Manual Judge Binding
For advanced use cases, you can bind the judge context manually instead of passing it through EvalSuite:
import { faithfulness, bindJudgeContext } from '@cogitator-ai/evals';
const bound = bindJudgeContext(faithfulness(), {
cogitator: { run: async ({ input }) => ({ output: await callLLM(input) }) },
judgeConfig: { model: 'gpt-4o', temperature: 0 },
});Statistical Metrics
Aggregate metrics that operate on the full result set rather than individual cases. They compute distributions over latency, cost, and token usage.
import { latency, cost, tokenUsage } from '@cogitator-ai/evals';
const suite = new EvalSuite({
dataset,
target: { agent, cogitator },
metrics: [exactMatch()],
statisticalMetrics: [latency(), cost(), tokenUsage()],
});latency
Reports execution time distribution across all cases.
// result.aggregated.latency.metadata:
// { p50, p95, p99, mean, median, min, max }cost
Reports cost distribution. Requires the target to return usage data with a cost field.
// result.aggregated.cost.metadata:
// { total, mean, median, min, max }tokenUsage
Reports token consumption. Requires usage data with inputTokens and outputTokens.

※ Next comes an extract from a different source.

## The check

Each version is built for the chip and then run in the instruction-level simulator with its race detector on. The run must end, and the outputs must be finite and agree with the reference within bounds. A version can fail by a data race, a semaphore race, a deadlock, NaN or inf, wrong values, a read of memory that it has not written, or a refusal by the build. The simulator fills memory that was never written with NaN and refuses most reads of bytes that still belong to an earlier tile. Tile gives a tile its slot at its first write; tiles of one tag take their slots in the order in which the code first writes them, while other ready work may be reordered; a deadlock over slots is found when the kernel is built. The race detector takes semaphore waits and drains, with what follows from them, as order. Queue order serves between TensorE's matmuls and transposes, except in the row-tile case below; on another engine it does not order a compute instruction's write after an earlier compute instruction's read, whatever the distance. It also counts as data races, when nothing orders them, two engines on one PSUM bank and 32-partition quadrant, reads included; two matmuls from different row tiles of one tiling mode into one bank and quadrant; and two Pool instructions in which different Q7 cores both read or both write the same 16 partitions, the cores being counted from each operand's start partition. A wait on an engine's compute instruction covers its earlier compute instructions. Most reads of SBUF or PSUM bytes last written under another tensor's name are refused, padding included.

// result.aggregated.tokenUsage.metadata:
// { totalInput, totalOutput, totalTokens, meanInput, meanOutput }Custom Metrics
Create a fully custom metric with the metric() factory:
import { metric } from '@cogitator-ai/evals';
const wordCount = metric({
name: 'wordCount',
evaluate: ({ output, expected }) => {
const actual = output.split(/\s+/).length;
const target = expected ? parseInt(expected) : 100;
const ratio = Math.min(actual, target) / Math.max(actual, target);
return { score: ratio, details: `${actual} words (target: ${target})` };
},
});
const responseLength = metric({
name: 'responseLength',
evaluate: async ({ output }) => {
const len = output.length;
const score = Math.min(len / 500, 1);
return { score };
},
});The evaluate function receives { input, output, expected, context } and must return { score, details? }. The score is automatically clamped to [0, 1]. Both sync and async evaluate functions are supported.
Combining Metrics
Pass any combination of metric types to EvalSuite:
const suite = new EvalSuite({
dataset,
target: { fn },
metrics: [
exactMatch(),
contains(),
faithfulness(),
wordCount,
],
statisticalMetrics: [latency(), cost()],
judge: { model: 'gpt-4o', temperature: 0 },
});Deterministic and LLM metrics run per-case. Statistical metrics run once over the full result set after all cases complete.